Problem requirements => How many lines below contain the word "written"? Give only the number.

[Start of Attachment]

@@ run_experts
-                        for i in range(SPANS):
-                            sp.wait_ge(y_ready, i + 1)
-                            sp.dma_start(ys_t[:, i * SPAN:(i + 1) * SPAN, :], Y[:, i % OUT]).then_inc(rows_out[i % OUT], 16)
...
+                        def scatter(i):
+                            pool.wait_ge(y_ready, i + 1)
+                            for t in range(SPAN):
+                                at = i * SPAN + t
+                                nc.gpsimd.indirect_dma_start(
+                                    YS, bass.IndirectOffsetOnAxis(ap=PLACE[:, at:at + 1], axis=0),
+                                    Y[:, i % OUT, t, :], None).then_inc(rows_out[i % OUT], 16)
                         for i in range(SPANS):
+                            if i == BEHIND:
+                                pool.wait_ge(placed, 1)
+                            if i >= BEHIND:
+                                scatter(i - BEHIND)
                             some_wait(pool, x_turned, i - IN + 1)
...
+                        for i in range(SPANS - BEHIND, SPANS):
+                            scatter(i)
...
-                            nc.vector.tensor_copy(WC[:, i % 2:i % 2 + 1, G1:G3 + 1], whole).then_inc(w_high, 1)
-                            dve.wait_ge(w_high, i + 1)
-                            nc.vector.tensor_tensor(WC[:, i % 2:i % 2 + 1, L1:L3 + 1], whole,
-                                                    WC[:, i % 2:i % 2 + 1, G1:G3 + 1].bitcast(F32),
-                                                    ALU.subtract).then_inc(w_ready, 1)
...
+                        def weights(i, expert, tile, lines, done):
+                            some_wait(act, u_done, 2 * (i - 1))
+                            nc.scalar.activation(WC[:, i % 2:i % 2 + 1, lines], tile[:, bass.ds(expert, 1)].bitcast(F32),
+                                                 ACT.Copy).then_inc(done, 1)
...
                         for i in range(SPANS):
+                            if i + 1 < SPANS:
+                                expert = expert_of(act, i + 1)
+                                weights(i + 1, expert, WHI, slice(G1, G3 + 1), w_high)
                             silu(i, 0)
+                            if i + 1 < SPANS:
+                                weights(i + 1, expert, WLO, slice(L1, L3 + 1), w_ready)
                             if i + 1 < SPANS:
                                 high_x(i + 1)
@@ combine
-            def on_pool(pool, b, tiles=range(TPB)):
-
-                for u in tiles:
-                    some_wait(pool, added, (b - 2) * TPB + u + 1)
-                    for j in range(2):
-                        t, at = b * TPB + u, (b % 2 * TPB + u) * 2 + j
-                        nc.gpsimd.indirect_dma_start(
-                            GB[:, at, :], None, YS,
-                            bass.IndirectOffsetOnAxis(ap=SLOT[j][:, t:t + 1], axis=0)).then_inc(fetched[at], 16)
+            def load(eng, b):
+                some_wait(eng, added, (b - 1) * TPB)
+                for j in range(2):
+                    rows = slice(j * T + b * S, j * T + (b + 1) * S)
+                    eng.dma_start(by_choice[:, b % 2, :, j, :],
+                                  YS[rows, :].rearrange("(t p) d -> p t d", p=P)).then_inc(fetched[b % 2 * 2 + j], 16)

[End of Attachment]
[Start of Attachment]

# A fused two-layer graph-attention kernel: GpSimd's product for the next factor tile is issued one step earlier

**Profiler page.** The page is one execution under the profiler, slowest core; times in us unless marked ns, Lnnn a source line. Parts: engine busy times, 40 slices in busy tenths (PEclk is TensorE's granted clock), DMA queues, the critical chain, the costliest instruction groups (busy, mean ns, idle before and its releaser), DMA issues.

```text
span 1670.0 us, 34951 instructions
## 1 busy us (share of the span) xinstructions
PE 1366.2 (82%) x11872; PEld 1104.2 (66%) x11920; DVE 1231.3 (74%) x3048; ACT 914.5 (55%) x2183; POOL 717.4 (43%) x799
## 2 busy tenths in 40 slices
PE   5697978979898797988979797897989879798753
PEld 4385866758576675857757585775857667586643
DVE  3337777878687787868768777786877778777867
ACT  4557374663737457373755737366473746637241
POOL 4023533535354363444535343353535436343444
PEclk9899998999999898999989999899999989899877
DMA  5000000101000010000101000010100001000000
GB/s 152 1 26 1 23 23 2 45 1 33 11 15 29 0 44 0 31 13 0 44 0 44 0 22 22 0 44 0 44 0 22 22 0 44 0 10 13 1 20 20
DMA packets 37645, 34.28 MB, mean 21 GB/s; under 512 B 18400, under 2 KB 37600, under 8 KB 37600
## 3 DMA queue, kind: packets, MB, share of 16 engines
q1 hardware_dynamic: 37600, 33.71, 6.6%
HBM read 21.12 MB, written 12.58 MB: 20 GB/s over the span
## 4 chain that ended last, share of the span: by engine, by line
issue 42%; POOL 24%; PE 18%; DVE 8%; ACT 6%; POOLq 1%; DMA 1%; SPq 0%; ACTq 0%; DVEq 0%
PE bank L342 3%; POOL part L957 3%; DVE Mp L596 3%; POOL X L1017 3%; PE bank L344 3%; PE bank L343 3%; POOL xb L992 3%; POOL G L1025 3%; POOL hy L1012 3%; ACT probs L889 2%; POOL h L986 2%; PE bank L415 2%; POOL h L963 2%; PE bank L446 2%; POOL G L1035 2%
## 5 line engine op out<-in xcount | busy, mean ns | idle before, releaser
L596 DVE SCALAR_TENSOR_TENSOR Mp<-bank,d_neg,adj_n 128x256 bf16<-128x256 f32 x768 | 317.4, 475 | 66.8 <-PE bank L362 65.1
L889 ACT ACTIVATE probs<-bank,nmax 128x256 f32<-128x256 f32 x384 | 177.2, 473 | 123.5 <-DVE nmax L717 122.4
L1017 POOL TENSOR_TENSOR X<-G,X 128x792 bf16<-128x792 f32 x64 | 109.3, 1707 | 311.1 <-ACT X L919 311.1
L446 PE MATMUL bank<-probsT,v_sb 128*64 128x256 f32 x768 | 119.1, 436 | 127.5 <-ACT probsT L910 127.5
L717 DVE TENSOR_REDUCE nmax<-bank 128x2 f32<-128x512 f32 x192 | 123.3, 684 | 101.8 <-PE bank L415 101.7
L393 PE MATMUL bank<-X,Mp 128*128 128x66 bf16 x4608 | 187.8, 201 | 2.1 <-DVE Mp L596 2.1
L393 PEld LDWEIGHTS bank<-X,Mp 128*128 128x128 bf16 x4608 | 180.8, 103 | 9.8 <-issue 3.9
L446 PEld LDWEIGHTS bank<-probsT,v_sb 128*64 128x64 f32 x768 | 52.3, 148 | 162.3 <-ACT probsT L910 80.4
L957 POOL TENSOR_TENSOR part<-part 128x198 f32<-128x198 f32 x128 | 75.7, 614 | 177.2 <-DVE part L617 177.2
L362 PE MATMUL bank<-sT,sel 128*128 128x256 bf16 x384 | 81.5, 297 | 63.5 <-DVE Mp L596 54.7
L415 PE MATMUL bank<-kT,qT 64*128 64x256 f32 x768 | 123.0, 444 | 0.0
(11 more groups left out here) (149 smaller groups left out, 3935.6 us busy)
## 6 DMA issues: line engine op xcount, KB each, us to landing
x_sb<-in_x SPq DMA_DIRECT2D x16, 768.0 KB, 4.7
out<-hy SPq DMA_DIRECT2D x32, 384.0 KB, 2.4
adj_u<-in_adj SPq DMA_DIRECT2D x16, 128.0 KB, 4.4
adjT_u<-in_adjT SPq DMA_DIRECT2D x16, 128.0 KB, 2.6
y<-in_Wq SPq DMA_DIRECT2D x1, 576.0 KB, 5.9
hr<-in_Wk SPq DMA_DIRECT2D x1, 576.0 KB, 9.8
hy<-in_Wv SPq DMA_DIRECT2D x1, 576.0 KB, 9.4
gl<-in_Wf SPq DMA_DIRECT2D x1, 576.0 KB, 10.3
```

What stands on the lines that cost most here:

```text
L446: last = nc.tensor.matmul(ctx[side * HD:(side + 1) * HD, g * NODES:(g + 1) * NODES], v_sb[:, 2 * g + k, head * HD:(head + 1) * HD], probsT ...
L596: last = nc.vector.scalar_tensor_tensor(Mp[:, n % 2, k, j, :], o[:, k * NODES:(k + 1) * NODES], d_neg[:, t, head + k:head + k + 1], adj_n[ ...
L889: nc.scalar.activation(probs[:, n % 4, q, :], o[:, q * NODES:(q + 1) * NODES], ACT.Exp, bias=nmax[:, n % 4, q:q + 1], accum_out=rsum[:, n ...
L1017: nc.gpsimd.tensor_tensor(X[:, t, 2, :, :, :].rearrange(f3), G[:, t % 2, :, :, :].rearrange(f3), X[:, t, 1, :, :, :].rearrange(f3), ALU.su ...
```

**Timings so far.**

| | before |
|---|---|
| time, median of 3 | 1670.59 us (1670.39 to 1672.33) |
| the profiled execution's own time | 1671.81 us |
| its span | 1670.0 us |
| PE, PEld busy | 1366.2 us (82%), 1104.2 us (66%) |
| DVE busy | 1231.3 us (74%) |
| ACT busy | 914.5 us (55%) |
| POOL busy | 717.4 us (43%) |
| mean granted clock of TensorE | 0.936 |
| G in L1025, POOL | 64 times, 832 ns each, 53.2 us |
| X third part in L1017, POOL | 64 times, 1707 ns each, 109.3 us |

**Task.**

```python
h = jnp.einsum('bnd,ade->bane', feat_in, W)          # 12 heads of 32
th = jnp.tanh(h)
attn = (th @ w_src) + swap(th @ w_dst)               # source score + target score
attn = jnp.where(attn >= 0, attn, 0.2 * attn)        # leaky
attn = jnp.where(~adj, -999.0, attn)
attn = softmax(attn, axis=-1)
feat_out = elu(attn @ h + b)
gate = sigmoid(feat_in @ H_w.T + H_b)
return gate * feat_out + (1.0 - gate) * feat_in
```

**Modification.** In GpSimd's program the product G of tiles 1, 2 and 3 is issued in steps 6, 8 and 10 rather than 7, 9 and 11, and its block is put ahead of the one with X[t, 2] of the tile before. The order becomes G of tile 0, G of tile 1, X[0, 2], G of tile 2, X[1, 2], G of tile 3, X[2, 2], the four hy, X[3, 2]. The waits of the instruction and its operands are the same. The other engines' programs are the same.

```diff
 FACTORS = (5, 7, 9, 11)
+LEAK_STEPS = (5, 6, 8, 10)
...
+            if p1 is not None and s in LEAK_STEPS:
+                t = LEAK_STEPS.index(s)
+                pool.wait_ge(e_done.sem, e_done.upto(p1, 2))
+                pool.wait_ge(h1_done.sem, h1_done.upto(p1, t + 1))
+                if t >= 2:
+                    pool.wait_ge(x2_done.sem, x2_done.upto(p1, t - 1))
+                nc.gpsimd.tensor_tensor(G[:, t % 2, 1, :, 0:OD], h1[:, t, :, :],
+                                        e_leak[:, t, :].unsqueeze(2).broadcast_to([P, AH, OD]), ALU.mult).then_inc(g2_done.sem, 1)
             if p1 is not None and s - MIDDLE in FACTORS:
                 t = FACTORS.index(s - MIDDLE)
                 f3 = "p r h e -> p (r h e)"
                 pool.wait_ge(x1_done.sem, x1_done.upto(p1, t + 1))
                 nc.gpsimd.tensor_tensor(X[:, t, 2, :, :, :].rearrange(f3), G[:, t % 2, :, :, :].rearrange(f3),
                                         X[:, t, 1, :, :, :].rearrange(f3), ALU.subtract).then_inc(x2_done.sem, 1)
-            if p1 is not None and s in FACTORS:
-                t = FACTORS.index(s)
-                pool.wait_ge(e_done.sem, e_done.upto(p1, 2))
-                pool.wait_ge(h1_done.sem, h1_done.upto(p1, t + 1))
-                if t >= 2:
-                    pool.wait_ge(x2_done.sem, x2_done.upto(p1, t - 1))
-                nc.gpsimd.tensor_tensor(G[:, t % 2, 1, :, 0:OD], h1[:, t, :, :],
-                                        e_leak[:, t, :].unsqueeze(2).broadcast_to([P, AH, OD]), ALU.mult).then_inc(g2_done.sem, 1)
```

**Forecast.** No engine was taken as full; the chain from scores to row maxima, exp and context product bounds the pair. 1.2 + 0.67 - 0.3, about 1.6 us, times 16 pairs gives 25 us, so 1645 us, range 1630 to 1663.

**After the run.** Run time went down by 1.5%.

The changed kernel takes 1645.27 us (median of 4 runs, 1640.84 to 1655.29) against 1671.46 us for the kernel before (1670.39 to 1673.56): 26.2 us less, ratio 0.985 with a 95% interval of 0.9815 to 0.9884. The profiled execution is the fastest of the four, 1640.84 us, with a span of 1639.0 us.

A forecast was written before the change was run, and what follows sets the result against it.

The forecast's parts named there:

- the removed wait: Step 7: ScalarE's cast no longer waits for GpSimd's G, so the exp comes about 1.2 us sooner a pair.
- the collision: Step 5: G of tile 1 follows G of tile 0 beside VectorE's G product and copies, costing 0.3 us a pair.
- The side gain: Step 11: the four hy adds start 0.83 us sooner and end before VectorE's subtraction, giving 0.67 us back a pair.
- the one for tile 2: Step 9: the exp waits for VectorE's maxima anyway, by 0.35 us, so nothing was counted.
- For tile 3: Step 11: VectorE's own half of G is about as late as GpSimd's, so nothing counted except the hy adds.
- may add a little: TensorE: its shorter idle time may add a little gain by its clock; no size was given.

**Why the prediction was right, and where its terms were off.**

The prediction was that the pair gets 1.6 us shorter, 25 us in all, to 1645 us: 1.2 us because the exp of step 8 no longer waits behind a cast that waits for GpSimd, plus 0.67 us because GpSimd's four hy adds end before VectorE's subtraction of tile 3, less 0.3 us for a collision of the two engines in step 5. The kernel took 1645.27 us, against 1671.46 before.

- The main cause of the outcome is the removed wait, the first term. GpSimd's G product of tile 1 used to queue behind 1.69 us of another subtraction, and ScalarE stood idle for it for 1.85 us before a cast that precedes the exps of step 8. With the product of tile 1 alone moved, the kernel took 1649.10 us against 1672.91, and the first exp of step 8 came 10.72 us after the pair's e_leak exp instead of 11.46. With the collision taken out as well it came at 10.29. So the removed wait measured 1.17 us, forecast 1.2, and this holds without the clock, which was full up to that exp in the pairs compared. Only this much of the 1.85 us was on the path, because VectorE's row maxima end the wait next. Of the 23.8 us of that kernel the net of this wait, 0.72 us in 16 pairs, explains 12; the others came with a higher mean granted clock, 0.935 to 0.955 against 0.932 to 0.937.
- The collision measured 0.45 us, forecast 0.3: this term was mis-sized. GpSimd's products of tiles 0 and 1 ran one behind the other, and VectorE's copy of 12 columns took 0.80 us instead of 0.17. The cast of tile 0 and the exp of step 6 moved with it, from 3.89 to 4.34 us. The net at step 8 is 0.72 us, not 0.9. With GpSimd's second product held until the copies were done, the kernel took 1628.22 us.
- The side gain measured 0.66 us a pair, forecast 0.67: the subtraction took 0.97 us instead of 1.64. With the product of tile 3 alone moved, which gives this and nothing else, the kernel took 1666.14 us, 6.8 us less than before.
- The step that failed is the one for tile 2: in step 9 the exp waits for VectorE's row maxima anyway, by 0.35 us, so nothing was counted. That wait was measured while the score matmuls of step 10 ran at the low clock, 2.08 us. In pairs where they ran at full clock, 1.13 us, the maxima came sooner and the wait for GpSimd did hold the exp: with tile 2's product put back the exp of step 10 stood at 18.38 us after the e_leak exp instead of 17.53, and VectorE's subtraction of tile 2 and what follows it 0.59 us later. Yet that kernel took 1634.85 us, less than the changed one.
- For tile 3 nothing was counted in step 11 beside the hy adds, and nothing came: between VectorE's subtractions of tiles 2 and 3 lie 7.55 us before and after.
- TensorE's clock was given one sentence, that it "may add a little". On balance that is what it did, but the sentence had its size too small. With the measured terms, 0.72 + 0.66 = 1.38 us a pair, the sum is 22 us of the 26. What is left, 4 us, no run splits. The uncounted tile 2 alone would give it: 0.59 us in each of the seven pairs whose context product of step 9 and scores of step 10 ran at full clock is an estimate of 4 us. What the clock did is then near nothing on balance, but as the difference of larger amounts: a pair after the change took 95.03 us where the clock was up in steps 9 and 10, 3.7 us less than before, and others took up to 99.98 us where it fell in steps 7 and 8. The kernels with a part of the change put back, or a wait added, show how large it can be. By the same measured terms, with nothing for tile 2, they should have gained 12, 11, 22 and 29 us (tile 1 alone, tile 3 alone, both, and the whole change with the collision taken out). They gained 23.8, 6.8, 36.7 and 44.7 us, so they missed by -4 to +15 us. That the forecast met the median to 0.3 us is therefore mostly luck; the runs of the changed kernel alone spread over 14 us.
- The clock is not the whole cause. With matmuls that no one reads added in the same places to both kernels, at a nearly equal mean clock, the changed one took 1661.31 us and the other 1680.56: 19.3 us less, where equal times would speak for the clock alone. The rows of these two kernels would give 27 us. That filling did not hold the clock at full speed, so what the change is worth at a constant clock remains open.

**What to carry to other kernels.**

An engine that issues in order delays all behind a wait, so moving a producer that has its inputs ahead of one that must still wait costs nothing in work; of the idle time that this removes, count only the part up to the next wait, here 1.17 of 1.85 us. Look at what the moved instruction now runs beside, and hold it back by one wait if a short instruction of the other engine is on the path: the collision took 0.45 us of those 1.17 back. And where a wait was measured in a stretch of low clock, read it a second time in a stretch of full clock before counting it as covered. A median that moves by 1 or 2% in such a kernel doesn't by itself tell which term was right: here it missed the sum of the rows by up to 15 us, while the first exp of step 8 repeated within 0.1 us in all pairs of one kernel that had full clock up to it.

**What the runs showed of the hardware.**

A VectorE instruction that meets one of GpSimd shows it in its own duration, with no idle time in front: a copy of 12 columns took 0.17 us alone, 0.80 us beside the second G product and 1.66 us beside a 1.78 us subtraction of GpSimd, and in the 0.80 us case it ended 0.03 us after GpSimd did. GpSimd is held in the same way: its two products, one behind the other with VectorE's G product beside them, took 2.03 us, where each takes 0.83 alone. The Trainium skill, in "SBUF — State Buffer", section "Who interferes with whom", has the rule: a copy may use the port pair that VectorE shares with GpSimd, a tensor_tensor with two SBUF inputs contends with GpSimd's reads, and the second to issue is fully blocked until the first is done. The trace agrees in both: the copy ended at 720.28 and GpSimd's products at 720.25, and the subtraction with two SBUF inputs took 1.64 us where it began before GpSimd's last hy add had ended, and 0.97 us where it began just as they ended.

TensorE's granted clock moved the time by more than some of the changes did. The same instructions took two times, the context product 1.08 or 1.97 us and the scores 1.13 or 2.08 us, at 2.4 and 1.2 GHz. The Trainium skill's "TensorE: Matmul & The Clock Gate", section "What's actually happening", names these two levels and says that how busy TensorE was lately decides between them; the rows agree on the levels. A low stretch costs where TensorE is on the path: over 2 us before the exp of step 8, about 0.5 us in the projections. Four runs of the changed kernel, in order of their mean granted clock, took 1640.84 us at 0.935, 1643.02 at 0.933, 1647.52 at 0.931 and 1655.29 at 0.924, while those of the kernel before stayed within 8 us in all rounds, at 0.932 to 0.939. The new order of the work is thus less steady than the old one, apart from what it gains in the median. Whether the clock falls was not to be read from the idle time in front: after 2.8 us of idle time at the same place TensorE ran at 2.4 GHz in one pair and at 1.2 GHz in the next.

[End of Attachment]

Solution to this problem => 2